Russell Bruce: Your wellbeing factor may depend on two more people losing their jobs

I speak of George Osborne and Danny Alexander presently running UK economic policy. Day by day the pressures ratchet up for a major reshuffle as the gloom forecasts for UK plc look ever more pessimistic.

A series of major articles in the National Institute Economic Review do nothing to dispel the large question marks over the direction of policy or the belief that those leading the austerity charge actually have coherent and practical solutions to deal with an economy caught in the vice of a cut and slash agenda.

The current recession is now set to outlast the Great Depression of the 1930s and that is the view from many sources. David Blanchflower writing in the New Statesman 18 months ago modelled the recession course on a trajectory that indicated the we were heading for the longest recession in modern history.

Three weeks ago the National Institute of Economic and Social Research (NEISR) published summary tables of quarterly growth for every month from Jan 2011 to June 2012. Over 18 months the rolling quarter analysis indicated Gross Domestic Product (GDP) shrank in eight out of those eighteen months. Even more significant is the trend direction, with negative growth in six out of the seven most recent months.

The latest edition of the National Institute Economic Review looks in some detail at the prospects for the UK economy. The headline findings are:

  • The economy will contract by 0.5% in 2012, but grow by 1.3% in 2013
  • Consumer price inflation will fall below 2 per cent by the end of 2012
  • Unemployment will peak at 8.6% in 2013

The authors note that although there has been a deterioration in the Euro area in the last three months they emphasis that this is not the predominant cause of UK economic weakness.
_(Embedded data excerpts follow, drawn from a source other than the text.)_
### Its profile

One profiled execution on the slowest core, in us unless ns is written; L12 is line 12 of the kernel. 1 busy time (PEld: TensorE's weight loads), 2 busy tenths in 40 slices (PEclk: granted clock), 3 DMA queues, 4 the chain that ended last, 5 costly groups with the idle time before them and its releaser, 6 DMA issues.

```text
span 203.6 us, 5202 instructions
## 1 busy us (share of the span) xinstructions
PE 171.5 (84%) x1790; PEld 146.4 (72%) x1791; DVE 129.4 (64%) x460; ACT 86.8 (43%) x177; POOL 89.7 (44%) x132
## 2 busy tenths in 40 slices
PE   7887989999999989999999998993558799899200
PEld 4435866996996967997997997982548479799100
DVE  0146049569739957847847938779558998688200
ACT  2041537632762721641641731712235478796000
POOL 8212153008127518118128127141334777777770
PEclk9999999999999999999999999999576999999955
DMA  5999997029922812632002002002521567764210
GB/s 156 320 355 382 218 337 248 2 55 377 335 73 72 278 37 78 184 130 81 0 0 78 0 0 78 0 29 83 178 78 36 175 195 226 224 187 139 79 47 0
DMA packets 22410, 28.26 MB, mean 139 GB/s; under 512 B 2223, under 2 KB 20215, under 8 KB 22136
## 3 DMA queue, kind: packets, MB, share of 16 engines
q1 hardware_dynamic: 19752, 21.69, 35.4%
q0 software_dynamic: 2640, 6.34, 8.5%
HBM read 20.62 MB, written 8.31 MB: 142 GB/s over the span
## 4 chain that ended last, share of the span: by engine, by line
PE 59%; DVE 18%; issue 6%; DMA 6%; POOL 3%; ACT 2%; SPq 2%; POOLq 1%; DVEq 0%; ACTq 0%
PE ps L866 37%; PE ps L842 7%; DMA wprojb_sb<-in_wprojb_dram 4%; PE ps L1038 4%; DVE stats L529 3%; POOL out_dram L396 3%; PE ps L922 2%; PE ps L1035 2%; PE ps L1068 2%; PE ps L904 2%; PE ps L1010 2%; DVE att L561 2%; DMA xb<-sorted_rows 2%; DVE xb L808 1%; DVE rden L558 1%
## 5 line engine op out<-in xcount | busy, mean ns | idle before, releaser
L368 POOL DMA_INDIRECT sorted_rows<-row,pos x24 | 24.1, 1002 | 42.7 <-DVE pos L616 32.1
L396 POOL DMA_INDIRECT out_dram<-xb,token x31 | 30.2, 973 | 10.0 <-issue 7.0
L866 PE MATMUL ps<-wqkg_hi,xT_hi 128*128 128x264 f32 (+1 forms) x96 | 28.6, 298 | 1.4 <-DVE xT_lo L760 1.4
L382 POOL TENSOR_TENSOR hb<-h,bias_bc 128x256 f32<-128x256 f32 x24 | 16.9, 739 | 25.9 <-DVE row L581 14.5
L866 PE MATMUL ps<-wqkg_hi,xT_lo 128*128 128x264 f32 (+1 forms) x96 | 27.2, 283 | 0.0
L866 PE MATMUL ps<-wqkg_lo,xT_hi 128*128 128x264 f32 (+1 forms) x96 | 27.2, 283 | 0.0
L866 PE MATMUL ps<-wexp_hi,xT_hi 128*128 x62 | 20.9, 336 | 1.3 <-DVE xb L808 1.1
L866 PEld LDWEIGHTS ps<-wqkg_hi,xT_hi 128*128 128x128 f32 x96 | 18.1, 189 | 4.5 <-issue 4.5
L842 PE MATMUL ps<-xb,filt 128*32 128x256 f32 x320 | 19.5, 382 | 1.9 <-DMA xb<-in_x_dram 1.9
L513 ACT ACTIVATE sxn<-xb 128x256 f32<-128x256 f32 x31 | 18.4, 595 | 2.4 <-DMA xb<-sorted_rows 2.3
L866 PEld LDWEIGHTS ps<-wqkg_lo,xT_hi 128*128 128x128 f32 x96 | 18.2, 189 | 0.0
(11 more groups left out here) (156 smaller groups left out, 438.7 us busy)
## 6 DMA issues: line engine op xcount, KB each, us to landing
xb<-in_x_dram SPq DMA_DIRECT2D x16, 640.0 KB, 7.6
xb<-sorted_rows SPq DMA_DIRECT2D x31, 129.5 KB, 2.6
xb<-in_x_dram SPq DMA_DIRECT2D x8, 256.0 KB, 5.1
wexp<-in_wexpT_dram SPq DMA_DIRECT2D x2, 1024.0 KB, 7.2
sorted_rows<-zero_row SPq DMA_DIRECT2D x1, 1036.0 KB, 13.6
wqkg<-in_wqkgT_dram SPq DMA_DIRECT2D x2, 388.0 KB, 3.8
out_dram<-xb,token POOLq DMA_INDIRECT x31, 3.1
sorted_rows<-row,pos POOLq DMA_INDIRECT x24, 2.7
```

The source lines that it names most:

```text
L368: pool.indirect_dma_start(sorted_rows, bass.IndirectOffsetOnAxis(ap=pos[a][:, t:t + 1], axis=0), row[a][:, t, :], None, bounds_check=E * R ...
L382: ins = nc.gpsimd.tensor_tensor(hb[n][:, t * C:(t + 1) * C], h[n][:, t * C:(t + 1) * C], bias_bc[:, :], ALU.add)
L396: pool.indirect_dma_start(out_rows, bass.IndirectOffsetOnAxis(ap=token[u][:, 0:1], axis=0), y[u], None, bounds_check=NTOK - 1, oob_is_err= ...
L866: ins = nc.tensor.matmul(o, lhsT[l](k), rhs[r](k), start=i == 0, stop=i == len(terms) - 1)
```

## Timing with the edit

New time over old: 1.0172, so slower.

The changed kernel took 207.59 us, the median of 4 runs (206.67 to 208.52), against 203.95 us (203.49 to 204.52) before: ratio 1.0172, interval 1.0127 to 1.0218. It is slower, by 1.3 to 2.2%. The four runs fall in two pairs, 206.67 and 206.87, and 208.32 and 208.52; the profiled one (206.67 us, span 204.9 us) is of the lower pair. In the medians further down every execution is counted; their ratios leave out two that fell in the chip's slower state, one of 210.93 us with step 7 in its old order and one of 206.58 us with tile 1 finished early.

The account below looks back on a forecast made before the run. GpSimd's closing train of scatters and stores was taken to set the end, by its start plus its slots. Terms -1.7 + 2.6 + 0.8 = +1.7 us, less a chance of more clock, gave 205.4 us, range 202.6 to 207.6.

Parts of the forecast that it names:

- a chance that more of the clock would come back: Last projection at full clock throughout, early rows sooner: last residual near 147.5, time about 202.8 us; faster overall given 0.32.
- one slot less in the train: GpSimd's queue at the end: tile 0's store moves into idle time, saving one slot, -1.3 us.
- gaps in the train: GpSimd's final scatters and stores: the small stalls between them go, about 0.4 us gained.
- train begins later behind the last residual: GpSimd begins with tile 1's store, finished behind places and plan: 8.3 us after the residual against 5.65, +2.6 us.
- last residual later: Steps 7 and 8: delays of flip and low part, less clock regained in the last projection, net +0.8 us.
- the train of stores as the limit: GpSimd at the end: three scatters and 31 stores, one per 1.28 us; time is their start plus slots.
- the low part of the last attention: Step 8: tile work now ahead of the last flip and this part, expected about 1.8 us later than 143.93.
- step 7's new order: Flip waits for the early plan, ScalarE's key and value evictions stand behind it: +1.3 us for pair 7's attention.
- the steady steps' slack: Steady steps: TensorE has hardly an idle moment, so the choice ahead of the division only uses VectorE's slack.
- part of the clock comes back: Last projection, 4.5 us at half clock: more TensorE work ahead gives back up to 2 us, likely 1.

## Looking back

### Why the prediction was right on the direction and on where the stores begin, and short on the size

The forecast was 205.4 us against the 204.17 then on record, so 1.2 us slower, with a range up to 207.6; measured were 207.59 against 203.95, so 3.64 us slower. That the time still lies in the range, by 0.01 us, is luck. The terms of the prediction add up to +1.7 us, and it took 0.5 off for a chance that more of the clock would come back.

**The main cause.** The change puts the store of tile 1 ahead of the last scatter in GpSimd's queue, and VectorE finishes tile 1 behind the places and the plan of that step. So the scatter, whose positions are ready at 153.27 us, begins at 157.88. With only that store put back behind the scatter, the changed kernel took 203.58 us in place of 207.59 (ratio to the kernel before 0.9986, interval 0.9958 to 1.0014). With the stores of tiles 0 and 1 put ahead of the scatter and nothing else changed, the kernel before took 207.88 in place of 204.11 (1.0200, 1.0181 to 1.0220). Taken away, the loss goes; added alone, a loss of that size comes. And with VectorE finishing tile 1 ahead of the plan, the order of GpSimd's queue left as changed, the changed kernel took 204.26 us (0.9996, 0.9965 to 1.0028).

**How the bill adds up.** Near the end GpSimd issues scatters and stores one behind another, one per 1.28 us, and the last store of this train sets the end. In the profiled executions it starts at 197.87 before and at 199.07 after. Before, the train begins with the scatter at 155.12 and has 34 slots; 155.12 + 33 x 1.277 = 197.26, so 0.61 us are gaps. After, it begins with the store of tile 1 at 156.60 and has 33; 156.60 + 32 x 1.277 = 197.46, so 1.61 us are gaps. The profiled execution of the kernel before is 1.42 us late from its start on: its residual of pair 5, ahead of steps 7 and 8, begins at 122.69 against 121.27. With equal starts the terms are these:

Output has been flat for over two years and the situation has been exacerbated by UK government policy actions: raising taxes, cutting payments to households and the reduction in pubic sector investment and employment.

When demand in the economy is weak these actions reduce demand by taking money out of the economy, consumers tend to save more as a result and business does not invest as demand is falling, unemployment then increases as there is reduced demand for the goods and services these employees would have produced.

The authors also note a surprising strength in employment compared with previous recessions. At the beginning of the 1970s male employment stood at 90% and is now around 73%. In the same period female employment has risen from around 53% to 65%. The rise in female employment cancelled the fall in male employment so the figures for all those in employment in the 16 to 64 age group, is fairly constant constant at just above 70%. These changes, combined with an increase in younger people in full time education and fewer jobs for unskilled males may explain part of the relative strength of the labour market.

In their summary of the outlook for the UK, the authors note ‘the continued weakness of the UK economy reflects both a lack of demand and the supply-side constraint of an unreconstructed banking system.’ Although they welcome some recent initiatives to encourage bank lending they do not see these policies as a substitute for ‘a clear plan for the financial infrastructure the UK economy requires’ rather than the piecemeal approach adopted.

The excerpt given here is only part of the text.